> **DATA TO EXAMINE**

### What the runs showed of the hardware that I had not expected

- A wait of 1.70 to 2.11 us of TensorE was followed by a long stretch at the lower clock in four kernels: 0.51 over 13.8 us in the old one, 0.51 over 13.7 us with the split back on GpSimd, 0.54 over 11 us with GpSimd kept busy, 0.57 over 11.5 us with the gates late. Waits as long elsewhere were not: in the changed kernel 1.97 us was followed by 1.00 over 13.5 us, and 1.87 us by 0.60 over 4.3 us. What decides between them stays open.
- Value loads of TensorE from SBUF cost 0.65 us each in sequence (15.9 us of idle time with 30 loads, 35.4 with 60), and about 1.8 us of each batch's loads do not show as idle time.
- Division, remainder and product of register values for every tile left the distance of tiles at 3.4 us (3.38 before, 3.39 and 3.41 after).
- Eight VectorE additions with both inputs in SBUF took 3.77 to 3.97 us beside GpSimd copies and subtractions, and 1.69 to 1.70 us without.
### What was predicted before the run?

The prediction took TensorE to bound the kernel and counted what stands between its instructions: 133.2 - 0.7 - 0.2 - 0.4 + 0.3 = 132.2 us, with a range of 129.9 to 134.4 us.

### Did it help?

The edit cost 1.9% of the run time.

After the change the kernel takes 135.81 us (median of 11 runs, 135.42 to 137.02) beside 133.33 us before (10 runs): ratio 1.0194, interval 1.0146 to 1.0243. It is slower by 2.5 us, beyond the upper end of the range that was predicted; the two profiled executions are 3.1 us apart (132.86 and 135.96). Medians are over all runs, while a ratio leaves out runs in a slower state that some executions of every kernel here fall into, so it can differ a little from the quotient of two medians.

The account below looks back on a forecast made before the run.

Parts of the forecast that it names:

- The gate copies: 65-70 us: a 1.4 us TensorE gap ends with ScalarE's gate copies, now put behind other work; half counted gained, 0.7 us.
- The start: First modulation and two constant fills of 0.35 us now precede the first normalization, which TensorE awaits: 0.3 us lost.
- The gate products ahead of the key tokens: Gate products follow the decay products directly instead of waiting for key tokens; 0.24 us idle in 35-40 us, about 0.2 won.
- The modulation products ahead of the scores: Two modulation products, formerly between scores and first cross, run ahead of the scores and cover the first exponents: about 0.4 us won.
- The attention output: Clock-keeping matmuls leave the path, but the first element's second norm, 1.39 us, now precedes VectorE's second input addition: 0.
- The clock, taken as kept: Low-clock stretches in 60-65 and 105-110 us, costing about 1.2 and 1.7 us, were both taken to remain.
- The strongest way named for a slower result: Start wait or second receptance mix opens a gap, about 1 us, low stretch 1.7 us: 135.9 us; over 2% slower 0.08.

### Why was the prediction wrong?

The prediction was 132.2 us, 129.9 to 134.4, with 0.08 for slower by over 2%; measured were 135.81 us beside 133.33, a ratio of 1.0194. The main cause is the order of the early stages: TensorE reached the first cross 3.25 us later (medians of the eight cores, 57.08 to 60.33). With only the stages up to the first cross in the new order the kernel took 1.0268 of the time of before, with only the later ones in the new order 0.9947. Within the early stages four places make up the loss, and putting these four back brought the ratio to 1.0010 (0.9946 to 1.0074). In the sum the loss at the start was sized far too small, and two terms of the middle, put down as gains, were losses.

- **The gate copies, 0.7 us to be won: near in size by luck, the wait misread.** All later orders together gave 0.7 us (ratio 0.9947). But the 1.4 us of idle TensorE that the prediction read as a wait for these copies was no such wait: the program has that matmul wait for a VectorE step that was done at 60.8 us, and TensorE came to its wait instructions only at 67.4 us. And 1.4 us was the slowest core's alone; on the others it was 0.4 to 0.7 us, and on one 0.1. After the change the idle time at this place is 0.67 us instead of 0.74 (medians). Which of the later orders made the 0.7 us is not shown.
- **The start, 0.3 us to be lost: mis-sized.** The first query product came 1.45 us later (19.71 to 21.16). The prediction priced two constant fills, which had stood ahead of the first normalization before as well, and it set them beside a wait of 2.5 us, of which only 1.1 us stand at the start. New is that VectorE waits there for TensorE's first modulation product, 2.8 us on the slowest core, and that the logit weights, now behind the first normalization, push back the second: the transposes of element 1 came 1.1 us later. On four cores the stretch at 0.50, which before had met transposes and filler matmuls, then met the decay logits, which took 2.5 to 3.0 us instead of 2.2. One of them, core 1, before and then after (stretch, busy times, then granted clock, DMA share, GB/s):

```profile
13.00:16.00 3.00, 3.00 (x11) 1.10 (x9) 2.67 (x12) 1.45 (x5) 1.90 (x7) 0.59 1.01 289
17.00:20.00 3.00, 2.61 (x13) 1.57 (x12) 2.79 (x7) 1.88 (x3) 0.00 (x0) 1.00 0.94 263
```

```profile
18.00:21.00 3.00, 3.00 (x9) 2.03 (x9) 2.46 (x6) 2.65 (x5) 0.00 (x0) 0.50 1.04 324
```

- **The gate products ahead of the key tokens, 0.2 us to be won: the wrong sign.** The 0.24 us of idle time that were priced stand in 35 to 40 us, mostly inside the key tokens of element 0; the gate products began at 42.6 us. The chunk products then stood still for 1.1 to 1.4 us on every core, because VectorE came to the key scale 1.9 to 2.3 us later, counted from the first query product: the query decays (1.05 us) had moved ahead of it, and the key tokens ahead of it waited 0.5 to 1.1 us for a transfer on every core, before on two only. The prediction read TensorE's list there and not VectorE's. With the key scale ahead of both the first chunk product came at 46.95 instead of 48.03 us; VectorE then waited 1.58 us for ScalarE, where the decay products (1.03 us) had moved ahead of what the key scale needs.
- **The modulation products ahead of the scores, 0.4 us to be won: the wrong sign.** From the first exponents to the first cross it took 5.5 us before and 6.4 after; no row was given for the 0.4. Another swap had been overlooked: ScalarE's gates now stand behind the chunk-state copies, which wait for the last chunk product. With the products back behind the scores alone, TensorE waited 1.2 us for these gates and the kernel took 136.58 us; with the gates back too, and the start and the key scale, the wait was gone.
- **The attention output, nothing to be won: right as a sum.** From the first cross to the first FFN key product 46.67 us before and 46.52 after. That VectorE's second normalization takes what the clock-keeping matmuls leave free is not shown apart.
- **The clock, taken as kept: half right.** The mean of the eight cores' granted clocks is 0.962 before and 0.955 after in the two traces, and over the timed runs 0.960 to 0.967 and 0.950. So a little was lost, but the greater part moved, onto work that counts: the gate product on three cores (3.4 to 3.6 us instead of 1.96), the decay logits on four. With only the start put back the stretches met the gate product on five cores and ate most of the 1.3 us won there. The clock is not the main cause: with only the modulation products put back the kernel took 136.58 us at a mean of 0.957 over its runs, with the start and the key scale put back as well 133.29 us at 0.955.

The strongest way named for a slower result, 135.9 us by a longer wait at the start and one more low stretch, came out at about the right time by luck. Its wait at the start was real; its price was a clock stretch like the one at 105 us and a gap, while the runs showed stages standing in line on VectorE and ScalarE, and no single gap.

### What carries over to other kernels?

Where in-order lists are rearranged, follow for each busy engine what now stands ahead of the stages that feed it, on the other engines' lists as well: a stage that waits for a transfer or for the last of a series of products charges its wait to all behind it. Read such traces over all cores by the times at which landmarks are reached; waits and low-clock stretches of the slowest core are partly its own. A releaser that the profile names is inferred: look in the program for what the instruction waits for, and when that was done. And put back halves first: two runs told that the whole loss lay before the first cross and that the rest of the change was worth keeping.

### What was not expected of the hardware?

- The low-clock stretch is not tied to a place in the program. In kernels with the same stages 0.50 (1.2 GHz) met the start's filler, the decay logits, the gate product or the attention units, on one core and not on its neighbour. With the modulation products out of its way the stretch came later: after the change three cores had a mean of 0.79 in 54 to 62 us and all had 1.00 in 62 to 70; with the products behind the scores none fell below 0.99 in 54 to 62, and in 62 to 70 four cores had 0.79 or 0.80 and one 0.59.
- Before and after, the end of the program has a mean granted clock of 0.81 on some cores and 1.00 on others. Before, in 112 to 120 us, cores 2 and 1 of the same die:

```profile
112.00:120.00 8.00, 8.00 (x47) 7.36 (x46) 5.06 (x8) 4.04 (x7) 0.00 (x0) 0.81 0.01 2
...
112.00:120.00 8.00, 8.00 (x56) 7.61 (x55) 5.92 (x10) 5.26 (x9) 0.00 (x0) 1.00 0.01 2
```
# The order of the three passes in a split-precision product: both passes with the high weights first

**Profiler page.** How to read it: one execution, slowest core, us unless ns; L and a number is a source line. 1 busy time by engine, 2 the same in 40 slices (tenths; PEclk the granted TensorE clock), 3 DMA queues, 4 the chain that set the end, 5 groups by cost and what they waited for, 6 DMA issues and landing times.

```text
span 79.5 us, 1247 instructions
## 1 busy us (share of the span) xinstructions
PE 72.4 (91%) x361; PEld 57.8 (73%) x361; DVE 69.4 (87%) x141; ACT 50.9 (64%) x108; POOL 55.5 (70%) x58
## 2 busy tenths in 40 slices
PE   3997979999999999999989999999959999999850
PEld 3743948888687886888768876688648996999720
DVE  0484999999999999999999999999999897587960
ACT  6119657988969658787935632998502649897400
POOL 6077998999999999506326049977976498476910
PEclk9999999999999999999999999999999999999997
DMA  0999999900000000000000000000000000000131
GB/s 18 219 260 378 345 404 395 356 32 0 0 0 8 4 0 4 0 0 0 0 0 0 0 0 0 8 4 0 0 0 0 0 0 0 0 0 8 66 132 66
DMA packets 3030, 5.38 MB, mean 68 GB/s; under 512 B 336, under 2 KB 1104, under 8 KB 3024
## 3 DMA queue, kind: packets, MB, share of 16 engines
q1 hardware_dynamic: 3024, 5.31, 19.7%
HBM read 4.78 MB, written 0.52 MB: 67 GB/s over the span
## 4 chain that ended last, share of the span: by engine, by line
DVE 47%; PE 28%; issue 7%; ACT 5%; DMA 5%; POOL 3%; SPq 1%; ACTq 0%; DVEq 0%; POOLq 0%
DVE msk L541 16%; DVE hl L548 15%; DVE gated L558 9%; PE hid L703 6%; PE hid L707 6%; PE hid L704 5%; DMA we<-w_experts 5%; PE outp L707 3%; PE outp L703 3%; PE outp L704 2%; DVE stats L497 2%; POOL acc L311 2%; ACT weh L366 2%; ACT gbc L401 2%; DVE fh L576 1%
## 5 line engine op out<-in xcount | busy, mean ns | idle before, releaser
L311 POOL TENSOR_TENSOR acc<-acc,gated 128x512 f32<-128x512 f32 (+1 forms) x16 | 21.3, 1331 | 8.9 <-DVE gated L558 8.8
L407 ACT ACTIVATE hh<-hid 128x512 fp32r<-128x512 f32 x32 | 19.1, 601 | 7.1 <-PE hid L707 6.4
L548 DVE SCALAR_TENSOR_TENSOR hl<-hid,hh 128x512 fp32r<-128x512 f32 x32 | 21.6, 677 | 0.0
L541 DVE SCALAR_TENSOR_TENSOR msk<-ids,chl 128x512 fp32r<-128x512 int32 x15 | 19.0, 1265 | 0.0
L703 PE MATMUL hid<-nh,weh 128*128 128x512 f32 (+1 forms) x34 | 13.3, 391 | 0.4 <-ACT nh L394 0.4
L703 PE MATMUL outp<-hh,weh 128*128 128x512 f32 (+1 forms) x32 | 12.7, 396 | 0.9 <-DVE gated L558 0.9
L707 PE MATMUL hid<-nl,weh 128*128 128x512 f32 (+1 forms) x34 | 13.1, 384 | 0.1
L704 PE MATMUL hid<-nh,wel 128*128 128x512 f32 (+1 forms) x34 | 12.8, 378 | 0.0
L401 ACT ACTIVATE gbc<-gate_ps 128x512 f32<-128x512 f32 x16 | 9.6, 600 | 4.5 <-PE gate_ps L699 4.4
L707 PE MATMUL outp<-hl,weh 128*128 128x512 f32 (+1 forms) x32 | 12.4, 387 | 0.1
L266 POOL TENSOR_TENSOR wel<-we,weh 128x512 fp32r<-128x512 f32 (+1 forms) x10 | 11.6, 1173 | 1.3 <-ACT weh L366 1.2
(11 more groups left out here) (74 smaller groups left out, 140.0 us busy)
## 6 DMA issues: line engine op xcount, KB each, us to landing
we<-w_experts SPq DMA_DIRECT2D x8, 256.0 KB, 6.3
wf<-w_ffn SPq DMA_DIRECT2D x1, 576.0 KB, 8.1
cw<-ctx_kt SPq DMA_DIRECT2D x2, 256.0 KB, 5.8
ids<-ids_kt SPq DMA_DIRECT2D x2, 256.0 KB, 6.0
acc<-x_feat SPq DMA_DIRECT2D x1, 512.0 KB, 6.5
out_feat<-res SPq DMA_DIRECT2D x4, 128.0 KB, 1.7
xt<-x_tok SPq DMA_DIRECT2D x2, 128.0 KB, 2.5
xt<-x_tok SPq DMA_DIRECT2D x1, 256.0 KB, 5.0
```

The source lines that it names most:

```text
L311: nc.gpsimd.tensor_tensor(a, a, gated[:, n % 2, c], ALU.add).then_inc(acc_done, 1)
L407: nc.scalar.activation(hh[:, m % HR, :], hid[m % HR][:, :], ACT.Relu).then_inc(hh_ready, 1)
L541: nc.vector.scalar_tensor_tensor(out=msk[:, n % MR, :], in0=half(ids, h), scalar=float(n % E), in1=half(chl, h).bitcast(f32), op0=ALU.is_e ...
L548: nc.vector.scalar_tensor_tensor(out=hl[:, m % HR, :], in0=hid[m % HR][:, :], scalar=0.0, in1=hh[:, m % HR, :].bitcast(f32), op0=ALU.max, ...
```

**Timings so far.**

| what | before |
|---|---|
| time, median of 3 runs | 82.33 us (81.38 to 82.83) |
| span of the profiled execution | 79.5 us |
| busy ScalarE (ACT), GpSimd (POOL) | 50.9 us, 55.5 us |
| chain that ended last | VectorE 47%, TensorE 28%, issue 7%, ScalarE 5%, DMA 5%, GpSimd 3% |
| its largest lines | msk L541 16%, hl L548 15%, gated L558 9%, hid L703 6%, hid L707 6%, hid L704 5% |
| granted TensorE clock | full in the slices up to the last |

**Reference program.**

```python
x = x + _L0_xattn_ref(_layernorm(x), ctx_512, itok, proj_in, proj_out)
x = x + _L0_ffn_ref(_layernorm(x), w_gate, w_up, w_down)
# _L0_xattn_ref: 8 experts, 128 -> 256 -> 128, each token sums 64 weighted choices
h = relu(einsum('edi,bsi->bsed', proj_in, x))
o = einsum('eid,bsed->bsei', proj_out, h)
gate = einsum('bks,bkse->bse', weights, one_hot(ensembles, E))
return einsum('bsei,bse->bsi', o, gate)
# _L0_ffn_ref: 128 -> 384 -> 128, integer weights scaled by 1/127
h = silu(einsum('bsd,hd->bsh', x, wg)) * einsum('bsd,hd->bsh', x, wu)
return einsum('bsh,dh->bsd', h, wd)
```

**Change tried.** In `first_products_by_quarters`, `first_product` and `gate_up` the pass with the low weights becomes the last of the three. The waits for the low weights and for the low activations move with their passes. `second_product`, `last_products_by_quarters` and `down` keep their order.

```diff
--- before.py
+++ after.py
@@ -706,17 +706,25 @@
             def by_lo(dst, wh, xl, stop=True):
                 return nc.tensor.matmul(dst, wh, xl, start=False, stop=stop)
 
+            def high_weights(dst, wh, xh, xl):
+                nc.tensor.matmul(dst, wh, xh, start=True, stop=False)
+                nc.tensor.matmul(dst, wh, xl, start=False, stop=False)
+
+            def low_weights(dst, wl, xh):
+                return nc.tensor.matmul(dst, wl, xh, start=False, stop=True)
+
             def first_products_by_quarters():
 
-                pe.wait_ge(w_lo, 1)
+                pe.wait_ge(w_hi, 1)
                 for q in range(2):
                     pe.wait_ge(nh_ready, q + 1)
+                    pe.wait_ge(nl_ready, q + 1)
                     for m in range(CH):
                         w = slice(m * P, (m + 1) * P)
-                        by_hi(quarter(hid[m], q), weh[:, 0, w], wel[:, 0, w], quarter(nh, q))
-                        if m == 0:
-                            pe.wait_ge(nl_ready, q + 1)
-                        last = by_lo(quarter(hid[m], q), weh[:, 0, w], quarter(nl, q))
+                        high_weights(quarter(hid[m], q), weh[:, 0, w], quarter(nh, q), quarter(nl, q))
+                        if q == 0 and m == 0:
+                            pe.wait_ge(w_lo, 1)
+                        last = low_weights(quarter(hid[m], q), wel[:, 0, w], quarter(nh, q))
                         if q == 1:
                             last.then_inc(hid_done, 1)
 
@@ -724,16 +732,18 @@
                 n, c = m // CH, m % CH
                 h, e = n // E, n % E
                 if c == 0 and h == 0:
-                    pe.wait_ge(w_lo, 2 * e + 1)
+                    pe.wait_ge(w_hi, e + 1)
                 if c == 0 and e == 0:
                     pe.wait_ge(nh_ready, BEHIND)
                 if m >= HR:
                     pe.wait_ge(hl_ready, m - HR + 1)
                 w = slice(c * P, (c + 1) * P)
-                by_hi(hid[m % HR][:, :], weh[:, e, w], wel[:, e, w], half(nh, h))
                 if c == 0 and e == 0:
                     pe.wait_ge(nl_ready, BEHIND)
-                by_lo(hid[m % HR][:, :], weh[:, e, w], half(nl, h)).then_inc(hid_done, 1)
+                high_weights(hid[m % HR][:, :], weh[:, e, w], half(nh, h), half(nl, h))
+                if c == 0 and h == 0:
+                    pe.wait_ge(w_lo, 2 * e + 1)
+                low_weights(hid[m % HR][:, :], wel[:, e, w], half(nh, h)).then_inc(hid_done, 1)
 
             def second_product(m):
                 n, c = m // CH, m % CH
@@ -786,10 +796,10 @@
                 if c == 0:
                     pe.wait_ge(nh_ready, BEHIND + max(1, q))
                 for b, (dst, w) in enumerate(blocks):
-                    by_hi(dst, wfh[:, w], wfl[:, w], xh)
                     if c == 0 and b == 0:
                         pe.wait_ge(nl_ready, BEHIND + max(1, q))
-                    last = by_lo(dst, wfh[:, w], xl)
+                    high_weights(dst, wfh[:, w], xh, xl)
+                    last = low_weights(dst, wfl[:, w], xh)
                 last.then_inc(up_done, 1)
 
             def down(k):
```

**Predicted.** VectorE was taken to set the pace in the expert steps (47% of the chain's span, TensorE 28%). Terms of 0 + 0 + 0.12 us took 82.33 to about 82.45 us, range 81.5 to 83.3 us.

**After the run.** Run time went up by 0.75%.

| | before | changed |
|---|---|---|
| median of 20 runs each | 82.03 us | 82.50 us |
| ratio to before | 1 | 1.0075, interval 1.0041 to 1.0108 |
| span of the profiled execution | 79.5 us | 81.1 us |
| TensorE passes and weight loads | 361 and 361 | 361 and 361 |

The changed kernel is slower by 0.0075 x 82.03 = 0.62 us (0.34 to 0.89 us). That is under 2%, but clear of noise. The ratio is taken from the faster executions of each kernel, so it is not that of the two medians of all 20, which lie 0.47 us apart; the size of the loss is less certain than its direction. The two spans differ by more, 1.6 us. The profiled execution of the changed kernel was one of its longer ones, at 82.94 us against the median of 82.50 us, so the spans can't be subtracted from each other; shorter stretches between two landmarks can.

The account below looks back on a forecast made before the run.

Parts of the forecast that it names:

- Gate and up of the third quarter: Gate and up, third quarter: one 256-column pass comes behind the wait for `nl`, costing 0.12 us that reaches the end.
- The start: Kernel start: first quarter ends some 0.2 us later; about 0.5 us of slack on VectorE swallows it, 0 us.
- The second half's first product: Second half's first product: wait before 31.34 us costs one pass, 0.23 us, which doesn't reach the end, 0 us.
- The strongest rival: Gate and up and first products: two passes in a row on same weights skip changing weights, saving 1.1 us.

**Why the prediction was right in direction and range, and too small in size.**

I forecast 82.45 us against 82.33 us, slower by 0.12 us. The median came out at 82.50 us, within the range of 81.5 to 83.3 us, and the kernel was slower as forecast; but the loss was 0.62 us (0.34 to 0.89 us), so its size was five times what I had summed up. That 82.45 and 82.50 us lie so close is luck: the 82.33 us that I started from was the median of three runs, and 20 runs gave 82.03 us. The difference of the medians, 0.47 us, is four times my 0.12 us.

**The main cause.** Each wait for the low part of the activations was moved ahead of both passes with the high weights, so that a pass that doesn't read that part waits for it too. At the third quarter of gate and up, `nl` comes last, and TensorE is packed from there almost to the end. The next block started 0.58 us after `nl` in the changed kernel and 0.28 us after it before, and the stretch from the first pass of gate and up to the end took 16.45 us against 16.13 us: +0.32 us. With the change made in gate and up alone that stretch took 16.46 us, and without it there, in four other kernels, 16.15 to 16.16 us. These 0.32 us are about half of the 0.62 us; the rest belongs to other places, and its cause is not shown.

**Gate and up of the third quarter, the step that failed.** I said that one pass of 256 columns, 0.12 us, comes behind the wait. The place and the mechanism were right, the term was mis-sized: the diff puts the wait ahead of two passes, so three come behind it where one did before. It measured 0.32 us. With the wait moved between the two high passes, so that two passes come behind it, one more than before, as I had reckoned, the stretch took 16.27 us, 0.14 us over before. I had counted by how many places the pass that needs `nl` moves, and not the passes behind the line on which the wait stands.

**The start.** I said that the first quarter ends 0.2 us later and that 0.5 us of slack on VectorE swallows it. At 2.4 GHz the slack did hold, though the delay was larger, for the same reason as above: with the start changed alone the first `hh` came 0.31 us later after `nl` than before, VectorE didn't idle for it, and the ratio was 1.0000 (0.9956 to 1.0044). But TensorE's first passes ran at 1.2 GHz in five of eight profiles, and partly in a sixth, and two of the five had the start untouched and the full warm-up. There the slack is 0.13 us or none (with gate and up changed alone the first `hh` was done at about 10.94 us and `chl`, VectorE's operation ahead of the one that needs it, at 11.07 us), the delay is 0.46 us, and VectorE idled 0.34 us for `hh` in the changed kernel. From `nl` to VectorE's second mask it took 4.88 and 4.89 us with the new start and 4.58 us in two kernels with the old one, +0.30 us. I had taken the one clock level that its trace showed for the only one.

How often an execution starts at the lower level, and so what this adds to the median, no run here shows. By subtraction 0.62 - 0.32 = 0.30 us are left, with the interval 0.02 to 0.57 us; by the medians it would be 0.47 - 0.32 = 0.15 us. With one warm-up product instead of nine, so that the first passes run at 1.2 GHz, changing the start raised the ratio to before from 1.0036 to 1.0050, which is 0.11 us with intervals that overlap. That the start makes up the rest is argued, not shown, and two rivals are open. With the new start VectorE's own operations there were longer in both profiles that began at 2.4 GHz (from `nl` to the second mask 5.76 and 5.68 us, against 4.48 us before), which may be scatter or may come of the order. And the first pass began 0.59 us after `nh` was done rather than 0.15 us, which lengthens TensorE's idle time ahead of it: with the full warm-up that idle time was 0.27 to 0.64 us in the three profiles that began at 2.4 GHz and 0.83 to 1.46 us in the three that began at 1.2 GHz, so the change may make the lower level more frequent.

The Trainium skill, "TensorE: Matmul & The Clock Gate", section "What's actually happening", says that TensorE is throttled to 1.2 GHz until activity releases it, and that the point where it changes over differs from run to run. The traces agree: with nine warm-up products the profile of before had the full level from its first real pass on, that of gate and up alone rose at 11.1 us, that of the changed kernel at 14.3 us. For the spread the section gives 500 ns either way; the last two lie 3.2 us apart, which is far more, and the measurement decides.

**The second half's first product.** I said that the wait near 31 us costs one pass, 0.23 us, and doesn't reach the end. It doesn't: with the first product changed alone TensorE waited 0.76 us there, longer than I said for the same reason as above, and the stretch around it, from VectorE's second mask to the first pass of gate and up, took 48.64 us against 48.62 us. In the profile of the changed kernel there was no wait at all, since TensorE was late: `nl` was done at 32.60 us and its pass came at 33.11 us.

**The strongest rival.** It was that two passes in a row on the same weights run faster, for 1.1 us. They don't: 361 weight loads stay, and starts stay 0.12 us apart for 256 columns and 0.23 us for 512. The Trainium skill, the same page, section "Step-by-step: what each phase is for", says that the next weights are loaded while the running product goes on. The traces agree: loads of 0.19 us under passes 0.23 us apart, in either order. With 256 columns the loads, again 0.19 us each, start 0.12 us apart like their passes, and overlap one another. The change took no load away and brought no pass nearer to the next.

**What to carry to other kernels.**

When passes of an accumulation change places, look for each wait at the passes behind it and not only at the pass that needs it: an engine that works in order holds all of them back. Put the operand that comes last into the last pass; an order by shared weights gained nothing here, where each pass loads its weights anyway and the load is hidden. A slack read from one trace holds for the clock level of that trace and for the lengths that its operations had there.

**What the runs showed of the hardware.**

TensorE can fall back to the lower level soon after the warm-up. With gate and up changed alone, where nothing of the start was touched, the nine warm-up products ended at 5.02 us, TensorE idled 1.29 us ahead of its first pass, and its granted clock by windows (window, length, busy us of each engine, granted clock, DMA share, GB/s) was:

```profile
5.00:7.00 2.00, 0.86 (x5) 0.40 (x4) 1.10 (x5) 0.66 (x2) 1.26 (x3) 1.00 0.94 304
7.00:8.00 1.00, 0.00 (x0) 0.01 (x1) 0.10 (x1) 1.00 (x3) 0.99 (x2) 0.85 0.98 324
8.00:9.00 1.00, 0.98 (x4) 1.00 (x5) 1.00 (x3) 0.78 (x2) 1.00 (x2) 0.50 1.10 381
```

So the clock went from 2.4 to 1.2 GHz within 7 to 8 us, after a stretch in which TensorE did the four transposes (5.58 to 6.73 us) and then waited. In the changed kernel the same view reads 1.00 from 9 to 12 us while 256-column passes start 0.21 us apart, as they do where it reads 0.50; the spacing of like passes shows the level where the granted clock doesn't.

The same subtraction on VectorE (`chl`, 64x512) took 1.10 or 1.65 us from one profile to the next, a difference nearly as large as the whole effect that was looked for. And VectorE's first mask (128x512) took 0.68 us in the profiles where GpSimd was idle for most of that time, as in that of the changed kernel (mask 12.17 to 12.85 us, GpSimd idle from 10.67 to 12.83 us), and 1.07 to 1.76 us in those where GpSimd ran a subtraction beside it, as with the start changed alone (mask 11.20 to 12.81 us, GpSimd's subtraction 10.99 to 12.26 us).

> **YOUR ASSIGNMENT**
Find and copy each line above holding "packets".

> **SOLVED EXERCISE**
DMA packets 3030, 5.38 MB, mean 68 GB/s; under 512 B 336, under 2 KB 1104, under 8 KB 3024
## 3 DMA queue, kind: packets, MB, share of 16 engines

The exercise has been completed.